We’ll look at a study of Normalized Difference Vegetation Index from a transect across a montane meadow in the northern Sierra Nevada, derived from multispectral drone imagery (JD Davis et al. 2020).
## DistNtoS elevation vegetation geometry
## Min. : 0.0 Min. :1510 Length:29 Length:29
## 1st Qu.: 37.0 1st Qu.:1510 Class :character Class :character
## Median :175.0 Median :1511 Mode :character Mode :character
## Mean :164.7 Mean :1511
## 3rd Qu.:275.5 3rd Qu.:1511
## Max. :298.8 Max. :1511
## NDVIgrowing NDVIsenescent
## Min. :0.3255 Min. :0.1402
## 1st Qu.:0.5052 1st Qu.:0.2418
## Median :0.6169 Median :0.2817
## Mean :0.5901 Mean :0.3662
## 3rd Qu.:0.6768 3rd Qu.:0.5407
## Max. :0.7683 Max. :0.7578
4.3.1 Histogram
Histograms are very useful for looking at the distribution of continuous variables (Figure 4.3). We’ll start by using a pivot table (these will be discussed in the next chapter, on data transformation.)
XSptsPheno <- XSptsNDVI %>%
filter(vegetation != "pine") %>%
pivot_longer(cols = starts_with("NDVI"),
names_to = "phenology",
values_to = "NDVI") %>%
mutate(phenology = str_sub(phenology, 5, str_length(phenology)))
Histograms can be created in a couple of ways, one the conventional histogram that provides the most familiar view, for instance of the “bell curve” of a normal distribution (Figure 4.4).
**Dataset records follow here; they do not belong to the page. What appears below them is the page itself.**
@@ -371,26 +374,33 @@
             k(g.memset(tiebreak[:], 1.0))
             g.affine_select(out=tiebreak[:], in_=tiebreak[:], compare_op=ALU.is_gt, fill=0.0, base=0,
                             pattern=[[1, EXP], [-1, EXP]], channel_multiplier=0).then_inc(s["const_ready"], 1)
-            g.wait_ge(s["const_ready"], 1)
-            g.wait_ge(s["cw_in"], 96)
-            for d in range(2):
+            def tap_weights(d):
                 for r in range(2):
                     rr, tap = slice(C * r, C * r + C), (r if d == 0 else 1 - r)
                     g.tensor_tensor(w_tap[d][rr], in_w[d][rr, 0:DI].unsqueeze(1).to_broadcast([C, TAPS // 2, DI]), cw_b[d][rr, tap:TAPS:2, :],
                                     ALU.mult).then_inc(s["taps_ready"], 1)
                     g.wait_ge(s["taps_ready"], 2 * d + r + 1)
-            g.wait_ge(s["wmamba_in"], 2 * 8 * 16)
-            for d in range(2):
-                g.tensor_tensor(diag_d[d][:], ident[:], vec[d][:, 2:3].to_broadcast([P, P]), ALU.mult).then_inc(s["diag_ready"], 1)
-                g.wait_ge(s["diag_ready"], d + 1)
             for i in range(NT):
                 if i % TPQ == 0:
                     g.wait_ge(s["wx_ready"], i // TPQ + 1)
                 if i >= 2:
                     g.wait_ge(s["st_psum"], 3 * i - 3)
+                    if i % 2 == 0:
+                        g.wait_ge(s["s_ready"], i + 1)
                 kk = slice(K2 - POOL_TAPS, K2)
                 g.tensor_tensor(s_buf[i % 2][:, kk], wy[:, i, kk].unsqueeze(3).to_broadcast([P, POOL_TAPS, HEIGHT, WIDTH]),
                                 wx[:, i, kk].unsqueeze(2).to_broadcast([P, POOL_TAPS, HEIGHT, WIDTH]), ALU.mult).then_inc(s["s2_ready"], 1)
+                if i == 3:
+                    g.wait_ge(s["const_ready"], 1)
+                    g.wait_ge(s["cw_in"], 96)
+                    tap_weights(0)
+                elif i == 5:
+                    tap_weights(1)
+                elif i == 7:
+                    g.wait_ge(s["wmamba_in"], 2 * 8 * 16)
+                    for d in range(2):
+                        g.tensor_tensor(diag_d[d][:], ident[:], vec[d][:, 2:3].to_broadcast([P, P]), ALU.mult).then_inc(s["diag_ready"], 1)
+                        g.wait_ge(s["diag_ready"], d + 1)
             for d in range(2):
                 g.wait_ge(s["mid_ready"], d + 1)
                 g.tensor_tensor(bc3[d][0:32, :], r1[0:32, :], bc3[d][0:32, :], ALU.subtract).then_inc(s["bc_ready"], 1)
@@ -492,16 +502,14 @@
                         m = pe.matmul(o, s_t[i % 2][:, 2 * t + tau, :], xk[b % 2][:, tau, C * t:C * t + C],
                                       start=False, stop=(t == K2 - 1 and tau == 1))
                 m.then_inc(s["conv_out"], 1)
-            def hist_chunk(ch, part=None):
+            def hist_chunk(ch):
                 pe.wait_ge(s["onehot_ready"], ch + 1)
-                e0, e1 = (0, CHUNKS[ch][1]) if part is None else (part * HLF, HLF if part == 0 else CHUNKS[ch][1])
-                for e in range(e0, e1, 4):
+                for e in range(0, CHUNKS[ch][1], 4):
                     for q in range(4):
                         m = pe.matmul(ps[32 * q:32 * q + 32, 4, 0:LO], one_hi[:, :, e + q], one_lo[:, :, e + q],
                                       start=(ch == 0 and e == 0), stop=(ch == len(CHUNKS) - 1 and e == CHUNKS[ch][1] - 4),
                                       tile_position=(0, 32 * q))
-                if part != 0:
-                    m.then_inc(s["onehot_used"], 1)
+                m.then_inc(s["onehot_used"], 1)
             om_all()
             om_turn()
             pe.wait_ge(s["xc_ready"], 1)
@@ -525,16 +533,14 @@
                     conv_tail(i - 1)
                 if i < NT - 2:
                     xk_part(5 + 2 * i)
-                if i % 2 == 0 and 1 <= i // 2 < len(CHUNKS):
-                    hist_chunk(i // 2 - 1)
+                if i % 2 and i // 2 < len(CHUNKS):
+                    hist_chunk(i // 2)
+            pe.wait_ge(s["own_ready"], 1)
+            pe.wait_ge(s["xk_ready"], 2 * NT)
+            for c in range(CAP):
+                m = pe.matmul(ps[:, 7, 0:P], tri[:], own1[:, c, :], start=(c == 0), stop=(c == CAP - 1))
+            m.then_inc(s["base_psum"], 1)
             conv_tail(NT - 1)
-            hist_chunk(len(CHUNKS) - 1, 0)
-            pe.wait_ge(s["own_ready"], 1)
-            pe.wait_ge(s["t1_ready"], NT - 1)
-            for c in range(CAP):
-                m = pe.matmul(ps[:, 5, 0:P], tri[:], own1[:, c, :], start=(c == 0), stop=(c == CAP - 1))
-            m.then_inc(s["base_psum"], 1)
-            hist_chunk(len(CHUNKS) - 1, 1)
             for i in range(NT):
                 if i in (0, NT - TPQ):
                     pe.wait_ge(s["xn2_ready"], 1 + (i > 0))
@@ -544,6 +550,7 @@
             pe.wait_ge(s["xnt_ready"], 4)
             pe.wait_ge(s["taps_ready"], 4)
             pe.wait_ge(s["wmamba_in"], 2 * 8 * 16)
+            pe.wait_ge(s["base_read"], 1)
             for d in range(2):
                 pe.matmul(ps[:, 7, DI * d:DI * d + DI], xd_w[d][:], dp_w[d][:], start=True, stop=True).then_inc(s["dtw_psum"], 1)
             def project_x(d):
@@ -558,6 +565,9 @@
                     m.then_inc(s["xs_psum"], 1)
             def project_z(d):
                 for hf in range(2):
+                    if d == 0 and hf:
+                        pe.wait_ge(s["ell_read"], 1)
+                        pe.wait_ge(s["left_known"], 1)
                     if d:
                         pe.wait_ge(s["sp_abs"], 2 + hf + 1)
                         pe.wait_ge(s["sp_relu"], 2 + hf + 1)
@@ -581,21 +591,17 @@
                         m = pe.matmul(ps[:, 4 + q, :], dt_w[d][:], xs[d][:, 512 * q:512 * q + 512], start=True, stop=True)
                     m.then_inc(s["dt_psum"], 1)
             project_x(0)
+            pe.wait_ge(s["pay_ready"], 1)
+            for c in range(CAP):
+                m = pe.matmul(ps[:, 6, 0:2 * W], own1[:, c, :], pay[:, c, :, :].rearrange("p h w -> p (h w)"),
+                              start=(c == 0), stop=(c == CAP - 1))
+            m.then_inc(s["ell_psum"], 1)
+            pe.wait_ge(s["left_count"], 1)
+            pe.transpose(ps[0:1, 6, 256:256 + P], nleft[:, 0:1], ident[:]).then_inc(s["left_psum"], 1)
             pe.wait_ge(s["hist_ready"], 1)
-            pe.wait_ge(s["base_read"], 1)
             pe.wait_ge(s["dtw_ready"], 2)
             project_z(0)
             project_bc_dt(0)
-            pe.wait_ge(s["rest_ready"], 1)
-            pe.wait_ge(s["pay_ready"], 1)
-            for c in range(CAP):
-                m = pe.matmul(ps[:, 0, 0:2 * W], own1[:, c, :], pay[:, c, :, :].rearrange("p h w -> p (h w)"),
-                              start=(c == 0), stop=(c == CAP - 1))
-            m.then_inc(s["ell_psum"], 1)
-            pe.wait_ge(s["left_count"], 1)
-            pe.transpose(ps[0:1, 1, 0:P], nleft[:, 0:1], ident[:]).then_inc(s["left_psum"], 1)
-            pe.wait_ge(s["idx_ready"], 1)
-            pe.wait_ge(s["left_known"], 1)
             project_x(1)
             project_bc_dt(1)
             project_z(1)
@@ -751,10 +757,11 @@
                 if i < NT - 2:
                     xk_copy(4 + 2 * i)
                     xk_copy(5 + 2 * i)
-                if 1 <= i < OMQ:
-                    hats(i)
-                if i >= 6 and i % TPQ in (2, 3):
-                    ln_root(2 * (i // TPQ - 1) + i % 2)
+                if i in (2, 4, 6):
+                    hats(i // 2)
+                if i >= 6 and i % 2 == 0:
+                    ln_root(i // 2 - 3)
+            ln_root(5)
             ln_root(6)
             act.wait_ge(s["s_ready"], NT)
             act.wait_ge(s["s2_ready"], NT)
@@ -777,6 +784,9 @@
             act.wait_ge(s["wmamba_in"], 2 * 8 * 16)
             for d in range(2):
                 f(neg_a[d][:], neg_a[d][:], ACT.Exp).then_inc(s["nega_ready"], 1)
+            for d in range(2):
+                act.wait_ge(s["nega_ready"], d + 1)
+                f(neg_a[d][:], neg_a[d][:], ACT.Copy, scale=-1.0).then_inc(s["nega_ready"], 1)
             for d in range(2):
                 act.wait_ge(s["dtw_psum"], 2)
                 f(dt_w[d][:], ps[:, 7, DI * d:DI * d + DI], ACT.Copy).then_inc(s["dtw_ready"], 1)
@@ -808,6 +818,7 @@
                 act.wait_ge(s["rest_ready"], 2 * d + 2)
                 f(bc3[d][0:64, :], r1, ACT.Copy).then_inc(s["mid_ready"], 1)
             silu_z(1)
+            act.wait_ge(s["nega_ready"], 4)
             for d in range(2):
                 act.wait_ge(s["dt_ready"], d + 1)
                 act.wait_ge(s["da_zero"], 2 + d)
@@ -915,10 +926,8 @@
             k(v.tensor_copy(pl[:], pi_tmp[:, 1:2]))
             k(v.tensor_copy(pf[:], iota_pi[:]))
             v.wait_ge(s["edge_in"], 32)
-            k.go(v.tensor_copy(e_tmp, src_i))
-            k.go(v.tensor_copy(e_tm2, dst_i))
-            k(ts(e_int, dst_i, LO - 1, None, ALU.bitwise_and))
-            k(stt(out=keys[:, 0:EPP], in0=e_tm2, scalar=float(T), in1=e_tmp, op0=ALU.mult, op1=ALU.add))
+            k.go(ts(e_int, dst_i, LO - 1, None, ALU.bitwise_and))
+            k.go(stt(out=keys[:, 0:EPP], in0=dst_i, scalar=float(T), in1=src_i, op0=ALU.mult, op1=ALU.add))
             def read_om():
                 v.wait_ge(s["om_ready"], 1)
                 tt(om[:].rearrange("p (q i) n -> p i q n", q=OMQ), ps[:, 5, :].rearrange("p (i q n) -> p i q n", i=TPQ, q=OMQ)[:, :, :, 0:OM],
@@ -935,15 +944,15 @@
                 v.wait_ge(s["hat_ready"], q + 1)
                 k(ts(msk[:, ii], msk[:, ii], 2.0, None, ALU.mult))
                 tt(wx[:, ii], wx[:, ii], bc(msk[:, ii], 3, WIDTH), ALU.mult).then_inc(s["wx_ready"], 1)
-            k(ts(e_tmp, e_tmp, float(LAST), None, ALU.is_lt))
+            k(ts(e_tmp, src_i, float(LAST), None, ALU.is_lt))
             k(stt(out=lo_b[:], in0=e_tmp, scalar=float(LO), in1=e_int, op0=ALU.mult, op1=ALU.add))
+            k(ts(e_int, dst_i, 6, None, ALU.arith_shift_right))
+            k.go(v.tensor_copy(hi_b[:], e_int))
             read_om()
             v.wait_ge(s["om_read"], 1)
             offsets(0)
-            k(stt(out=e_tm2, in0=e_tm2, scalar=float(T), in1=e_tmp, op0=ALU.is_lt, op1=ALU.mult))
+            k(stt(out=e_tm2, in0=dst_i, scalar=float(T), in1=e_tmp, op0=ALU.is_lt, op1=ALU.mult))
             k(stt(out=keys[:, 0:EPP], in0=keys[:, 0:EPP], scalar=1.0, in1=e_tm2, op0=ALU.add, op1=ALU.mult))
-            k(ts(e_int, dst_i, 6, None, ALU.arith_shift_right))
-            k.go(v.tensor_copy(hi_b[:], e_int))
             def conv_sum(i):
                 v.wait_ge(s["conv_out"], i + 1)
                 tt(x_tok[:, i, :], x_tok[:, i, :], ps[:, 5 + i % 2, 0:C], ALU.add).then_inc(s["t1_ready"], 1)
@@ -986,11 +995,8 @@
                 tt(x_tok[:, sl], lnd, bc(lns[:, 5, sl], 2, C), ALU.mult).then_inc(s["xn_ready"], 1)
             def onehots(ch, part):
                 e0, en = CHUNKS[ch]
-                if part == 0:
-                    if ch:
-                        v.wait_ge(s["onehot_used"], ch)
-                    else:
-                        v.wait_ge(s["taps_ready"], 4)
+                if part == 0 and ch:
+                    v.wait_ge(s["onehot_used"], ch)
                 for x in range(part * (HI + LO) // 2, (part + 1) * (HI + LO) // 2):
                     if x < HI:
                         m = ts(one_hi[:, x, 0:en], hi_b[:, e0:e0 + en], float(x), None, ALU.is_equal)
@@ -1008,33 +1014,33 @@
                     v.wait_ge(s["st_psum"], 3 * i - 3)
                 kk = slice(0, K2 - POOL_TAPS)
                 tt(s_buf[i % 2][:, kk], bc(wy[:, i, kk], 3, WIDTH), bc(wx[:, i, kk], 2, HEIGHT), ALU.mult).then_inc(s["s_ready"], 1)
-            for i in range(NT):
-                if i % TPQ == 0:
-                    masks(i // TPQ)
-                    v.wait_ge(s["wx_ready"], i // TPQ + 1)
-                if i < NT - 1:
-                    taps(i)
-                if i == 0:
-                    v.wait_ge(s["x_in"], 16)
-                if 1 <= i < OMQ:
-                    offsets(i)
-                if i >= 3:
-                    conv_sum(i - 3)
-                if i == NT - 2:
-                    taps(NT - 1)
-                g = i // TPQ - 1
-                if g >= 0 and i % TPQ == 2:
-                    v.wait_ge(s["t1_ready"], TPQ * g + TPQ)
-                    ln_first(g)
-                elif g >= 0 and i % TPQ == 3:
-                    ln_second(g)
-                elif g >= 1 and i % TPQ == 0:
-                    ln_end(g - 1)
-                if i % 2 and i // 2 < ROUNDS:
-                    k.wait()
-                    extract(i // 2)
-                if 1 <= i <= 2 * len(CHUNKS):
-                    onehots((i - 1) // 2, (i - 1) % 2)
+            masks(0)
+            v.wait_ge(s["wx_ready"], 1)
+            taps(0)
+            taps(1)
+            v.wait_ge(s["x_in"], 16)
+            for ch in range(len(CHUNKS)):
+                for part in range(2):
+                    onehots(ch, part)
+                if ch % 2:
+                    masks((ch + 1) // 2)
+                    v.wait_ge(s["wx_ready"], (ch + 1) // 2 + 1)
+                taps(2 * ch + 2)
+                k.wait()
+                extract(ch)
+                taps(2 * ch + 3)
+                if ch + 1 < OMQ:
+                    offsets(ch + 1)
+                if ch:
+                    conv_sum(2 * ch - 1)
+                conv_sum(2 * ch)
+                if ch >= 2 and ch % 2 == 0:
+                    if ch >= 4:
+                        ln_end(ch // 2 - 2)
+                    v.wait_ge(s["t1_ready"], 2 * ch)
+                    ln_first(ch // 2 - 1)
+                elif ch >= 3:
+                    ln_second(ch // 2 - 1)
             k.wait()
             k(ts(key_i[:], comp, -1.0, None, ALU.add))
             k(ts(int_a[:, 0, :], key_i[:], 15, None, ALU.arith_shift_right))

Alternatively, we can look at a cumulative histogram, which makes it easier to see percentiles and the median (50th percentile), by using the cumsum()
function (Figure 4.5).
n <- length(sierraData$TEMPERATURE)
sierraData %>%
ggplot(aes(TEMPERATURE)) +
geom_histogram(aes(y=cumsum(..count..)/n), fill="dark goldenrod")
4.3.1.1 Building a histogram from a time series
If we want to work with a time series, we can start by converting it to a tibble, and meanwhile providing a more explanatory variable name.
To learn more about built-in data like time series, you can simply use the console help method like you would learn about a function. So try entering
?Nile
.
4.3.2 Density plot
Density represents how much of the distribution we have out of the total. The total area (sum of widths of bins times densities of that bin) adds up to 1. We’ll use a density plot to looking at our NDVI data again (Figure 4.6).
Note that NDVI values are <1 so bins are very small numbers, so in this case densities can be >1.
To communicate more information, we might want to use color and transparency (alpha) settings. The following graph (Figure 4.7) will separate the data by phenology (“growing” vs. “senescence” seasons) using color, and use the alpha setting to allow these overlapping distributions to both be seen. To do this, we’ll:
- “map” a variable (phenology) to an aesthetic property (fill color of the density polygon)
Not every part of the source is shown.